Saying goodbye after layoffs takes tact, simple words
Published: 02.10.2010
The dreaded moment has arrived. Your company has announced layoffs. The stunned workers who are being shown the door are heading to their desks to collect personal items. A tense silence hangs over the office.
It is tough to know how to say goodbye - from the departing employees, to the workers who've kept their jobs to managers whose response may be muted by company policy or workplace law. Yet the situation can be handled tactfully and with common sense.
"The worst is to ignore that person because you don't know how to treat them," said Gloria Petersen, president of Phoenix-based Global Protocol Inc. "I think people being laid off need to realize that their co-workers are feeling just as awkward and bad about the situation as they are."
Workers who go
How should I act?
Look, it's a sad time. It's fine to get teary-eyed or cry as you say goodbye. People will understand. Keep your goodbye simple. You don't have much time. "It was nice working with you, and I'm going to miss you" does the trick.
"How you handle yourself will say volumes about the kind of person you are to work with," said Anna Post, author and spokeswoman for the Emily Post Institute in Burlington, Vt. She is the great-great-granddaughter of famed etiquette expert Emily Post.
Don't burn bridges.
"It may be tempting to say a few choice words but you never, ever know what doors might reopen for you later on," Post said.
That said, in the exit interview you can ask about unclear expectations or performance problems.

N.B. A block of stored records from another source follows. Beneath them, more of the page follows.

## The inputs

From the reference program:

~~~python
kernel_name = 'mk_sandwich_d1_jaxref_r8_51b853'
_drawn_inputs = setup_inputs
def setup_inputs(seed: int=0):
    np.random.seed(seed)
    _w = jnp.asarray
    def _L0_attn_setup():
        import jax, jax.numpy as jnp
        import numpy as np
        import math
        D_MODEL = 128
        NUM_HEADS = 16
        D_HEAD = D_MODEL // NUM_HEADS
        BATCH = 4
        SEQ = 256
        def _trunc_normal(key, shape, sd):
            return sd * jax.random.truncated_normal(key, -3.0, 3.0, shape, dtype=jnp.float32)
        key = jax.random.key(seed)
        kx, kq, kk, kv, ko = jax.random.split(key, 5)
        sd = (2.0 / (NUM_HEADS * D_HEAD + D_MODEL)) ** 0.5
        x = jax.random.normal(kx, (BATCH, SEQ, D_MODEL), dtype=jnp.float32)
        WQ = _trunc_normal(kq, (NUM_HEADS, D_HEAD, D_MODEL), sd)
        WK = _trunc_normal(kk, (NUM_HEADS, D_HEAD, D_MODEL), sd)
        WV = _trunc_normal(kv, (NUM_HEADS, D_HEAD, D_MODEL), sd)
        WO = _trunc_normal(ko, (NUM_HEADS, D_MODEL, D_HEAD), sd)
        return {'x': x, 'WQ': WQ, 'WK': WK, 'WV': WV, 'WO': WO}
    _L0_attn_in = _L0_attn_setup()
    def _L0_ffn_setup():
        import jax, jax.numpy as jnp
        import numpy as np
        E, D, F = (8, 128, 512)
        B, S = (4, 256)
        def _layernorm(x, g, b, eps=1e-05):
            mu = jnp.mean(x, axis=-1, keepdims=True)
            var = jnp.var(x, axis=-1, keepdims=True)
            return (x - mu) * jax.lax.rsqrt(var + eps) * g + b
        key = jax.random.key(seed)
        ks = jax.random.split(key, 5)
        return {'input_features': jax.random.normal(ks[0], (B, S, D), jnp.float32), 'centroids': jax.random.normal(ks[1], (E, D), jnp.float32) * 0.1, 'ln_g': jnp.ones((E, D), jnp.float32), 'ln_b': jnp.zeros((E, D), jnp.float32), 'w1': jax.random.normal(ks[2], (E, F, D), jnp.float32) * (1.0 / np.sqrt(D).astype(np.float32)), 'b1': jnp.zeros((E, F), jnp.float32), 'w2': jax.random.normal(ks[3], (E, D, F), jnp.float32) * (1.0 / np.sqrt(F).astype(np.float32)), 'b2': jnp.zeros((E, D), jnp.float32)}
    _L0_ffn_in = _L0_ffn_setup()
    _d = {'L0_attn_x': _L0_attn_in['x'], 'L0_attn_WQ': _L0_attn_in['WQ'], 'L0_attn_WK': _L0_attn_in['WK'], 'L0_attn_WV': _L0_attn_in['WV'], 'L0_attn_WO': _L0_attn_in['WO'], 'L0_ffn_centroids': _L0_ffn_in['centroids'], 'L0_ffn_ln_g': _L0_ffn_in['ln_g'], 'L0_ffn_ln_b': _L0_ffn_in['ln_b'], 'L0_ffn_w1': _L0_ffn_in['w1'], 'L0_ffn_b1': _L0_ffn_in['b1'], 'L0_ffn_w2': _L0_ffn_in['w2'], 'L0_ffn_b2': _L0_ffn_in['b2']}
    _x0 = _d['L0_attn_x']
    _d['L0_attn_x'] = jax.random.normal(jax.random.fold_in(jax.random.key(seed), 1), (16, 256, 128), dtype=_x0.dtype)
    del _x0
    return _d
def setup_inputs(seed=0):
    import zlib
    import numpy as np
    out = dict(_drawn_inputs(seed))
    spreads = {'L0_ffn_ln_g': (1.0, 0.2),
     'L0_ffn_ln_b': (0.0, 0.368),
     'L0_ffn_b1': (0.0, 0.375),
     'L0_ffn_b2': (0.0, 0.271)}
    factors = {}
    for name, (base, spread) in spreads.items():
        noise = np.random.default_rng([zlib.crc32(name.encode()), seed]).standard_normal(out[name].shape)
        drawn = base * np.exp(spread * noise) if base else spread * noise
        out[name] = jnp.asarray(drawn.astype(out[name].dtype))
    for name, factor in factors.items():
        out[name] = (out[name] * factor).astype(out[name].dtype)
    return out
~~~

Do your best to not take it personally.
Remember: "We're all caught up in a much greater systemic failure right now," Post said. In most cases, you did absolutely nothing wrong.
Don't want to talk about it?
That's fine. Maybe say, "If it's all right with you, I need to head out now, but I appreciate your thoughts and well wishes."
Give people your contact information.
It may be difficult for your co-workers to obtain this information once you're gone.
Workers who stay
What should I say?
Once again, keep it simple. Maybe say, "I am so sorry. I've really enjoyed working with you," and follow it with a handshake.
Should I give a hug?
Maybe, but pay attention to their body language, your relationship and the company's culture.
How do I respond if the layoff victim bad-mouths the company?
Let them vent, but don't join in and give them ammunition.
When should I reach out to my former co-worker?
If you want to stay in touch, call them within a couple of days to a week. Tell them you've been thinking about them and maybe give them help, like a possible job lead. Do not be offended if they don't yet want to talk. They may need more time to deal with the loss of their job.
Should I send flowers or bake a cake?
No. Such gestures overdramatize the situation. This isn't a funeral. They didn't die.
Managers
What should I say?
"I'm sorry this had to happen." Avoid too much detail. It could make the situation worse.
Avoid false promises.
Don't say, "I'm sure there will be something coming up real soon" if you don't meant it.
Accentuate the positive.
Maybe point out a positive contribution that the laid-off employee made.
Be sincere.
This is not the time for a grandiose speech. You risk sounding like Steve Carell's bone-headed manager from NBC's The Office.